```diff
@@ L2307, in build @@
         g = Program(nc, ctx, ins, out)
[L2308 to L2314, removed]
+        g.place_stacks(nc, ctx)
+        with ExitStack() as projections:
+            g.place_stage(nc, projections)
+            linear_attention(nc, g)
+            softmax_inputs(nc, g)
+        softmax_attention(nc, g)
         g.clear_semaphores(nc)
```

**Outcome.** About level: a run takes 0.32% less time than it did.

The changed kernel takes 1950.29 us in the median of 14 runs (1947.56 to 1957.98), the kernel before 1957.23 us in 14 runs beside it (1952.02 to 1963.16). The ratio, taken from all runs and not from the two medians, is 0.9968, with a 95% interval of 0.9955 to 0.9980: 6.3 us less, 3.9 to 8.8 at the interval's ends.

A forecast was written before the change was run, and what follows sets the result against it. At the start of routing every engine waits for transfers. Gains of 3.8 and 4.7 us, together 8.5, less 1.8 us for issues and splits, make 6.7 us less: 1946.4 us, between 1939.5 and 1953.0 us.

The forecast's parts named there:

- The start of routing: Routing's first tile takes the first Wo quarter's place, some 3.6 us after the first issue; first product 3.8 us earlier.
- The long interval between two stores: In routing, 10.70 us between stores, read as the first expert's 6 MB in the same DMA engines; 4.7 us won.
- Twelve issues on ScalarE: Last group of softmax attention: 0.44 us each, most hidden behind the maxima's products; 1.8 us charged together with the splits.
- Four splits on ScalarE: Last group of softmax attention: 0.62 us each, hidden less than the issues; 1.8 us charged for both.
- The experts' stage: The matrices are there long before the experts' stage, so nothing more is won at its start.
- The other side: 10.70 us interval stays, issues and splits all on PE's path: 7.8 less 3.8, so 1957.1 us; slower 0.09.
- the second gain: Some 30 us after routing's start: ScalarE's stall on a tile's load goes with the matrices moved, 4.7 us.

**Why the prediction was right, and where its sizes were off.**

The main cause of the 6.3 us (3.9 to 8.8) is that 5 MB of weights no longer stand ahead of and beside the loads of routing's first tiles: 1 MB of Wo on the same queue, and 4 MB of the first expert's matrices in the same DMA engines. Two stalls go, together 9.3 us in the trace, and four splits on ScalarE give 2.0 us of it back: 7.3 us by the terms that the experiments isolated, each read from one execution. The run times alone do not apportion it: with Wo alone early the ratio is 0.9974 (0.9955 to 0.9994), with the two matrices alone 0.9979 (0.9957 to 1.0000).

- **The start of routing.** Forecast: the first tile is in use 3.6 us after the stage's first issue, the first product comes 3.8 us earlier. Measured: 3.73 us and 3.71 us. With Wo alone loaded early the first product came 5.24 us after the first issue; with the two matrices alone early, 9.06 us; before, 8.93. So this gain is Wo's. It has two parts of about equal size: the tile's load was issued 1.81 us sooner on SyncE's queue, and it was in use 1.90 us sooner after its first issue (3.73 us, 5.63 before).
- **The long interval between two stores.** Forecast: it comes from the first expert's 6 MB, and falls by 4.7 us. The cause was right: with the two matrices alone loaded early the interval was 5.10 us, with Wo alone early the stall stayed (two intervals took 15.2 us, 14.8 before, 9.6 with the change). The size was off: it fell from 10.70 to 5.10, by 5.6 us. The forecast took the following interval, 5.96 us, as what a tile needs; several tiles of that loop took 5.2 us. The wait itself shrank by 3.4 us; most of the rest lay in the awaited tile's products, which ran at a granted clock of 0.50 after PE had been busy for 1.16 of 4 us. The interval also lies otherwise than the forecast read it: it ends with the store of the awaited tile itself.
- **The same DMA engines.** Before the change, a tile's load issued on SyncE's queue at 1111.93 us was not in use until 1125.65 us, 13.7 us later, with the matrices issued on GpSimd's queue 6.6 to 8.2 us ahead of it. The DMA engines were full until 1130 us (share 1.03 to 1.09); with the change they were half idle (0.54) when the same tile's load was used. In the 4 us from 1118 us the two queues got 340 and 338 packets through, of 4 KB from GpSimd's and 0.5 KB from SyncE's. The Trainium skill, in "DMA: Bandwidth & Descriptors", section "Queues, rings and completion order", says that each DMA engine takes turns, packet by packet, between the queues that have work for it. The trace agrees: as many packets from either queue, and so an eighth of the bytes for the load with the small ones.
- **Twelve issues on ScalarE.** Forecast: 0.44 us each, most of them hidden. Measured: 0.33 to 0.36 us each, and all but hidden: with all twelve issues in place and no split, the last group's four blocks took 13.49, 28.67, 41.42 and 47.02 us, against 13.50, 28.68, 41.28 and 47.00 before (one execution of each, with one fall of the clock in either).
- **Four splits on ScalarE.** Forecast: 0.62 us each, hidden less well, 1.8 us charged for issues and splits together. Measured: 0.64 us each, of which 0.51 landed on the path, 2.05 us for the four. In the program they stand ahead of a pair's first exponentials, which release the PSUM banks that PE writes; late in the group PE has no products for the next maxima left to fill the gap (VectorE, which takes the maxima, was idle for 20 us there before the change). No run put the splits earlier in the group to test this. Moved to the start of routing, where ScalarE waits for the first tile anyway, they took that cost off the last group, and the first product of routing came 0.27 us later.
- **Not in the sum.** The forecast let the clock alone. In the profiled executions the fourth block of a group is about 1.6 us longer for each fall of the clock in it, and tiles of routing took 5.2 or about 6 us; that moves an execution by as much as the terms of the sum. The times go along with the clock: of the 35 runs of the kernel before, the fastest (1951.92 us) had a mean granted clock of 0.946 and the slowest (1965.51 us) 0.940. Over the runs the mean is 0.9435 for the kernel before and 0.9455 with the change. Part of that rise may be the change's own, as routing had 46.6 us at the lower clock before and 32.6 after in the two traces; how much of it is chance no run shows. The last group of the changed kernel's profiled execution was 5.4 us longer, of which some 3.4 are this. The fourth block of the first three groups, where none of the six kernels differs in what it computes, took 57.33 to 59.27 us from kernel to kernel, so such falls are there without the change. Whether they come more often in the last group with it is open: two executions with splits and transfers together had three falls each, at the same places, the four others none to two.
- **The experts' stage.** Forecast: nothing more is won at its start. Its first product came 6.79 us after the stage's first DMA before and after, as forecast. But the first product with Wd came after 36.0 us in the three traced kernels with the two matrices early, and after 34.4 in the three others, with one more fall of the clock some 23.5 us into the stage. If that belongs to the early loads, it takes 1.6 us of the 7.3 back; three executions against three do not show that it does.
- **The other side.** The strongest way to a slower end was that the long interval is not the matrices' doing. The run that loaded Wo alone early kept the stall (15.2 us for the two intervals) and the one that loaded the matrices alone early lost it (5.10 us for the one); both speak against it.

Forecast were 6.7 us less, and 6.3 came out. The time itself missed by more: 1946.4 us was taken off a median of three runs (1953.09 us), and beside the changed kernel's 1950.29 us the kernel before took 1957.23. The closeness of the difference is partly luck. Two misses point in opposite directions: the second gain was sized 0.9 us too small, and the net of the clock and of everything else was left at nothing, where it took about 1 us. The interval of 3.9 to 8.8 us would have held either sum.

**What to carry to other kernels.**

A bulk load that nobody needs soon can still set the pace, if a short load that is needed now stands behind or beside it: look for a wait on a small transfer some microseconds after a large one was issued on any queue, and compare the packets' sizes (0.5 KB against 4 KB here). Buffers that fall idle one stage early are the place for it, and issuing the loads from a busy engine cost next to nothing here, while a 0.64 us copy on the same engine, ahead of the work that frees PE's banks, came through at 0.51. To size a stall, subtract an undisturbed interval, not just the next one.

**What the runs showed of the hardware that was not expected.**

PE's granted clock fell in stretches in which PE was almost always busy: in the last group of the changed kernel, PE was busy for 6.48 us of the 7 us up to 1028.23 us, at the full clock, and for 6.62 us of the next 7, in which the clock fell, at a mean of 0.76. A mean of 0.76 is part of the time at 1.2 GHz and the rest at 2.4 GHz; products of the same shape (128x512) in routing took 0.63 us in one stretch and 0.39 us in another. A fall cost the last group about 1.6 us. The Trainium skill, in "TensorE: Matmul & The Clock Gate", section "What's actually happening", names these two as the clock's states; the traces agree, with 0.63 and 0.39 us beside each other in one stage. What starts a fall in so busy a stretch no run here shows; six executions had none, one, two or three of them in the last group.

····················

▶ _Problem to solve_
From the entries above, give again exactly the lines running from the line with "- the second" to the line with "- **The start"; include both of those lines.

▶ _Task solution_
- the second gain: Some 30 us after routing's start: ScalarE's stall on a tile's load goes with the matrices moved, 4.7 us.

**Why the prediction was right, and where its sizes were off.**

The main cause of the 6.3 us (3.9 to 8.8) is that 5 MB of weights no longer stand ahead of and beside the loads of routing's first tiles: 1 MB of Wo on the same queue, and 4 MB of the first expert's matrices in the same DMA engines. Two stalls go, together 9.3 us in the trace, and four splits on ScalarE give 2.0 us of it back: 7.3 us by the terms that the experiments isolated, each read from one execution. The run times alone do not apportion it: with Wo alone early the ratio is 0.9974 (0.9955 to 0.9994), with the two matrices alone 0.9979 (0.9957 to 1.0000).

- **The start of routing.** Forecast: the first tile is in use 3.6 us after the stage's first issue, the first product comes 3.8 us earlier. Measured: 3.73 us and 3.71 us. With Wo alone loaded early the first product came 5.24 us after the first issue; with the two matrices alone early, 9.06 us; before, 8.93. So this gain is Wo's. It has two parts of about equal size: the tile's load was issued 1.81 us sooner on SyncE's queue, and it was in use 1.90 us sooner after its first issue (3.73 us, 5.63 before).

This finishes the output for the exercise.